Commentary on Pensions & Investments articles by Randy Diamond

Dimensional Fund Advisors, co-founded by David Booth in 1981, plans to hire hundreds of new employees as the company plans to expand is defined contribution business, according to Pensions & Investments.

Planning for the Long Haul

The company intends to boost its employee ranks by up to 800 people, in addition to the 1,200 it already employs, according to the publication. In addition, Austin, Texas-based Dimensional is building a 282,000-square-foot office building in Charlotte, N.C., Pensions & Investments writes. 
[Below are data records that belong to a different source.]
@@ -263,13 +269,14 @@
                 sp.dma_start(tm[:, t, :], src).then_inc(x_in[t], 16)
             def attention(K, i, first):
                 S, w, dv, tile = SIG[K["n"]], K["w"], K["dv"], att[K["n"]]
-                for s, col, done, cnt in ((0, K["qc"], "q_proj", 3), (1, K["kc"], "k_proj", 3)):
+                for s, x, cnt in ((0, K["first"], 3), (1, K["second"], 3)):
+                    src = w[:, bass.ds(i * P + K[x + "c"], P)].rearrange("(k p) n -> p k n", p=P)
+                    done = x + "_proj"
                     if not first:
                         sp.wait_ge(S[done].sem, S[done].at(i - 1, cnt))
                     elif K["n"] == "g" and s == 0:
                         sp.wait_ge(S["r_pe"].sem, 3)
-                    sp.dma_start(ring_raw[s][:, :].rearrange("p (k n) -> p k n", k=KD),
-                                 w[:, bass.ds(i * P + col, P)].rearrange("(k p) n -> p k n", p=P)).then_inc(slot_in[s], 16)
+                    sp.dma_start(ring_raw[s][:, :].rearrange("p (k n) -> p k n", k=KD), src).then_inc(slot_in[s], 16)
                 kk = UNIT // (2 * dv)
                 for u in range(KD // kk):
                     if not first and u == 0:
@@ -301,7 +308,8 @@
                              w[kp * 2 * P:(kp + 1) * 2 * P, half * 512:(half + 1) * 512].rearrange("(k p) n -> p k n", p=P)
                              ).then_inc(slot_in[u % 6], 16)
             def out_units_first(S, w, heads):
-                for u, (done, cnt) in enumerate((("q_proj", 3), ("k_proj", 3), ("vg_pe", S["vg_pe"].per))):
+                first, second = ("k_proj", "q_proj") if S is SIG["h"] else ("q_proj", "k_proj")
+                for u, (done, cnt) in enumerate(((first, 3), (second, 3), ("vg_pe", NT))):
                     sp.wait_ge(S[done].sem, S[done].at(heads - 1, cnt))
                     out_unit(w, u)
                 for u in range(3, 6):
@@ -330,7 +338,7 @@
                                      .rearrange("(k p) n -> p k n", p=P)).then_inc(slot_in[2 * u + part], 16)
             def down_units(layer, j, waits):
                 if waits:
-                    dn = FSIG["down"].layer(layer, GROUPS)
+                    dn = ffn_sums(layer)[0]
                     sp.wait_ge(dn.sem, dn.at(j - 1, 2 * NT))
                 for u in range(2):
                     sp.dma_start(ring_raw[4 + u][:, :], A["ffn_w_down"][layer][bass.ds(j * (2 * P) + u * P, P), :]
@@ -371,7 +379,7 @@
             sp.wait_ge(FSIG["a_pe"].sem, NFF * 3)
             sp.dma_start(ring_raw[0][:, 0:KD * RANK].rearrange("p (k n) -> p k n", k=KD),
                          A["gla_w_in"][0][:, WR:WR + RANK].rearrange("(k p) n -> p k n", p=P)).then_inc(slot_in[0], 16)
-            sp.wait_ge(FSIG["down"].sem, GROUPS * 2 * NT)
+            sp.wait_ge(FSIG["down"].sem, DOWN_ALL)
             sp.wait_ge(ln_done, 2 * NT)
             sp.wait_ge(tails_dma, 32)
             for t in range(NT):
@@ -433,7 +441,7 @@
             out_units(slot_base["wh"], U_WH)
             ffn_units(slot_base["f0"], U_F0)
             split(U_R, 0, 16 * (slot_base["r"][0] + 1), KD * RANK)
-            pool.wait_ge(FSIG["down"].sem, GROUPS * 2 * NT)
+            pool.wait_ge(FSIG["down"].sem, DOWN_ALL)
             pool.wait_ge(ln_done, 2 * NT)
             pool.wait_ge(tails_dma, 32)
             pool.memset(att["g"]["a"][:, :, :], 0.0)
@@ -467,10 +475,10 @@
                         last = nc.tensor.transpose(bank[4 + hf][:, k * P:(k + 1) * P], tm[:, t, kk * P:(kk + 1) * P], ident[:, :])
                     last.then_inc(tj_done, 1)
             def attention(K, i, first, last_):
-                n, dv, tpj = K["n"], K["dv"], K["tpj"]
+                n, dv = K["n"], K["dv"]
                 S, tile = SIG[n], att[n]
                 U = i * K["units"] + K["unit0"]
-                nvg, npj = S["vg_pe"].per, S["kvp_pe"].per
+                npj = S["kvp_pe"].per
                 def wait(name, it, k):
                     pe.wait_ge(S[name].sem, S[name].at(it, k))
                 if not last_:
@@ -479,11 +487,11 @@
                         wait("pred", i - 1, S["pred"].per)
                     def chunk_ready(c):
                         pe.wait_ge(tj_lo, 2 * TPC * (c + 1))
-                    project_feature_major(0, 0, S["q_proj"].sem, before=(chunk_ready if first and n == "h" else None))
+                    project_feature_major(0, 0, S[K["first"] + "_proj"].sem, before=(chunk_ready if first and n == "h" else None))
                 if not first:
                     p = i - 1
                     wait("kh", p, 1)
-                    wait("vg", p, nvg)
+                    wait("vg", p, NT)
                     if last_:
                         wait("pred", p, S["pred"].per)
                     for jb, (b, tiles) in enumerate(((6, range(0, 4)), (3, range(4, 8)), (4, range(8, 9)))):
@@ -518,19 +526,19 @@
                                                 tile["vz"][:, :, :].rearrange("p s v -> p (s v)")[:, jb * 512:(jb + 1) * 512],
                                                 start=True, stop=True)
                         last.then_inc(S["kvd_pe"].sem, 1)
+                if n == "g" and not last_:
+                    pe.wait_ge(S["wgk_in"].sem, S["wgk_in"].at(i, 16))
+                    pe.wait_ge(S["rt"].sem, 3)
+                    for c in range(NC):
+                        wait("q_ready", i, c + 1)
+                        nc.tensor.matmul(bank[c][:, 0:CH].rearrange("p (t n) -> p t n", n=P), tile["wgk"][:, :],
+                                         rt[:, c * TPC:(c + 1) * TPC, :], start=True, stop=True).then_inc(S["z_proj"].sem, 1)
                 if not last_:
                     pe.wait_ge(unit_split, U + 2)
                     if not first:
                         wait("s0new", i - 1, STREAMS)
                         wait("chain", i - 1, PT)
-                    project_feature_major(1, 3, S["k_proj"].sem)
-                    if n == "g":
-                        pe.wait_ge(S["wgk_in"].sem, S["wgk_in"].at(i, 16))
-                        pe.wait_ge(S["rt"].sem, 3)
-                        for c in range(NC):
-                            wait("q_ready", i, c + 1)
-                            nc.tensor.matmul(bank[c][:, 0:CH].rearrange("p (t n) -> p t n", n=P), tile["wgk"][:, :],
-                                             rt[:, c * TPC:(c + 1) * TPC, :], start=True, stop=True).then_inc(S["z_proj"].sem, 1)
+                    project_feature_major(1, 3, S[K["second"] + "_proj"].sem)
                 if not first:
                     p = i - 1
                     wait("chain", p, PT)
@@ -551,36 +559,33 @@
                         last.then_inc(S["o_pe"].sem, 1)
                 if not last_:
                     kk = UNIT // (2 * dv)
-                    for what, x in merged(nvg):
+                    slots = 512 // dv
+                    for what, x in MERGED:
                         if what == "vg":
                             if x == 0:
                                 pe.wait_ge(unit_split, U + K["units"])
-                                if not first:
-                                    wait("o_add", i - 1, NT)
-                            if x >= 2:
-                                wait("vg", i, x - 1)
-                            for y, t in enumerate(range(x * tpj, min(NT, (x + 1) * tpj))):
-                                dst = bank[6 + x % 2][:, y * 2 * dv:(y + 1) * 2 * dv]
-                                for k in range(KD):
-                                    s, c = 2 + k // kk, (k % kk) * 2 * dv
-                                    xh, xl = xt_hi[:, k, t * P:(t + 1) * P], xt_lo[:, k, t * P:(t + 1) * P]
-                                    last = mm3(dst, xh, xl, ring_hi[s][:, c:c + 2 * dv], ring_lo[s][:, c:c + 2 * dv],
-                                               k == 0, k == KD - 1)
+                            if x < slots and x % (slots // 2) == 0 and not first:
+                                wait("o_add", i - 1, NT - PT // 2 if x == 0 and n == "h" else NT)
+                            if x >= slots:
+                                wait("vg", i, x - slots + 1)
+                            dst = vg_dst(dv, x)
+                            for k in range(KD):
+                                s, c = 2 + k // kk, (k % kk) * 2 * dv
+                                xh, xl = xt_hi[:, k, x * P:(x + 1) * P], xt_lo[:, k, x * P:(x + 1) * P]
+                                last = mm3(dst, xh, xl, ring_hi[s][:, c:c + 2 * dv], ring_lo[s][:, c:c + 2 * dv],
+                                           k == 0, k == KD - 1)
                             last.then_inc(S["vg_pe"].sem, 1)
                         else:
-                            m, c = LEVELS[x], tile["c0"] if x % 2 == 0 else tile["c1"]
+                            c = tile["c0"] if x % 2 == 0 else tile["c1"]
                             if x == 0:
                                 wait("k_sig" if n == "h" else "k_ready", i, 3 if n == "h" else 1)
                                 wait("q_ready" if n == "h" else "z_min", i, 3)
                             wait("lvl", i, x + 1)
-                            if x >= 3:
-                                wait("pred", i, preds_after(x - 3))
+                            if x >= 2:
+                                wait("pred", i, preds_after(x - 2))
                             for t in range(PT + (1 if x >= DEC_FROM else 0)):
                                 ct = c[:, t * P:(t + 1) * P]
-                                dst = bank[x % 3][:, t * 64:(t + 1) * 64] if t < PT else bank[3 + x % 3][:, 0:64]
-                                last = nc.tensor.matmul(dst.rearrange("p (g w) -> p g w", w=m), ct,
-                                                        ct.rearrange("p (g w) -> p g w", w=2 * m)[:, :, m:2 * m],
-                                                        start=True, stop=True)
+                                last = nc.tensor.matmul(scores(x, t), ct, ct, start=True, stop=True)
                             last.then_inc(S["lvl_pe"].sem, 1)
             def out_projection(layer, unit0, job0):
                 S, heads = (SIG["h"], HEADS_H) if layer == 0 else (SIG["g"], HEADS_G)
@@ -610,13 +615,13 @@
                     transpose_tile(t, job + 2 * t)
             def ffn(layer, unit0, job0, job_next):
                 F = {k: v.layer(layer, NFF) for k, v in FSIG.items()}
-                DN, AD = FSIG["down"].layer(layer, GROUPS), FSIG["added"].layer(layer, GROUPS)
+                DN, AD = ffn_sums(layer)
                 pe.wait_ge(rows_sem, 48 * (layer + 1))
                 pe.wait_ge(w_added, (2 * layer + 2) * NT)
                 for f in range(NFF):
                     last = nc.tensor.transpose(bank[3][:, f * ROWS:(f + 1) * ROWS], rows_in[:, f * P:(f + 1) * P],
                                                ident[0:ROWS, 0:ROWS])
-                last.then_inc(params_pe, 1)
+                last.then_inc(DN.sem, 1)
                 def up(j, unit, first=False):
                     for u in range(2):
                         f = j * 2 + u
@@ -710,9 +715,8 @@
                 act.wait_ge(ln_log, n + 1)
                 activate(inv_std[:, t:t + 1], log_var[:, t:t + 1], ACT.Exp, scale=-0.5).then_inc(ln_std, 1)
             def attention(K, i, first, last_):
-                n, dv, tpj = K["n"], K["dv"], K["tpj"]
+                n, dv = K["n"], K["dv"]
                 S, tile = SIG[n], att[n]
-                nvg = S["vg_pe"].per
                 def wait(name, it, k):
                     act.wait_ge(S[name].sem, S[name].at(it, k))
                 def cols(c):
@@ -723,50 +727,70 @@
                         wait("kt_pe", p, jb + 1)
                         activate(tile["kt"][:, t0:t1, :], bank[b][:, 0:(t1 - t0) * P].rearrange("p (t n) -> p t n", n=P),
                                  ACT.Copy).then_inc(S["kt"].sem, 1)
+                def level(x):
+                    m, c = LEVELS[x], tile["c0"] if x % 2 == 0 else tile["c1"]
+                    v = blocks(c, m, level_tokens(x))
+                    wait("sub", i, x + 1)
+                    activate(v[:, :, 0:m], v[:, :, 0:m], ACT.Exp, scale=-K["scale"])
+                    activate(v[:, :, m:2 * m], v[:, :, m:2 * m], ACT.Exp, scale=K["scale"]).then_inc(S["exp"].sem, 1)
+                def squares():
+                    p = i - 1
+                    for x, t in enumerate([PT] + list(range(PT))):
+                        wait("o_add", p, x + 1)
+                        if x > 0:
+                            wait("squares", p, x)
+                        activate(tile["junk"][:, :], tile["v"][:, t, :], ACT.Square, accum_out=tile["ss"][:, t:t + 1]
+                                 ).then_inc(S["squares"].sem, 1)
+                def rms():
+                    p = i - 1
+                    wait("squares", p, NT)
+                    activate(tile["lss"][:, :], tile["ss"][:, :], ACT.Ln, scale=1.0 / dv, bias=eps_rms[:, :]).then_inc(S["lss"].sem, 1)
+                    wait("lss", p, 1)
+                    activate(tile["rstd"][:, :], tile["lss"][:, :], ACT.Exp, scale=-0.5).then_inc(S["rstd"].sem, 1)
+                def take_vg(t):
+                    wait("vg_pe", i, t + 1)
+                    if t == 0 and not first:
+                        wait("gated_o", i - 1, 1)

The firm has already grown from $50 billion in assets under management in 2004 to more than $500 billion as of April 24, according to the publication. But the addition of the new employees could see Dimensional cross the $1 trillion threshold, Gerard O'Reilly, the company’s co-chief investment officer and head of research, tells Pensions & Investments. 

With the new complex in Charlotte, Dimensional is aiming at long-term growth, according to the publication. Booth tells Pensions & Investments that the firm decided to build enough space because it will likely have 2,000 employees in 10 years. The new building is slated for completion late next year, according to the publication. Booth has stepped away from his role as CEO of Dimensional in February but remains it chief executive chairman, Pensions & Investments writes.

Dimensional is also focused on growing its defined contribution business, which had $47 billion under management as of the end of last year, according to the publication. The firm also got into target-date funds in 2015 and now offers 13 of them, and they have $479 million assets under management as of March 31, according to Dimensional data cited by Pensions & Investments. 

The company’s target-date funds differ from the competition in one important respect, the publication writes. While like most funds Dimensional’s offerings favor growth and income assets in the early stage, as investors approach retirement, the firm's target-date funds invest up to 75% of the assets in Treasury inflation-protected securities, according to Pensions & Investments. 

Dimensional’s competitors, meanwhile, invest on average about 10% of the assets in TIPS, the publication writes. The company’s challenge is to persuade plan sponsors and investors that its approach to target-date investing is better, Jeff Holt, associate director of manager research at Morningstar, tells Pensions & Investments.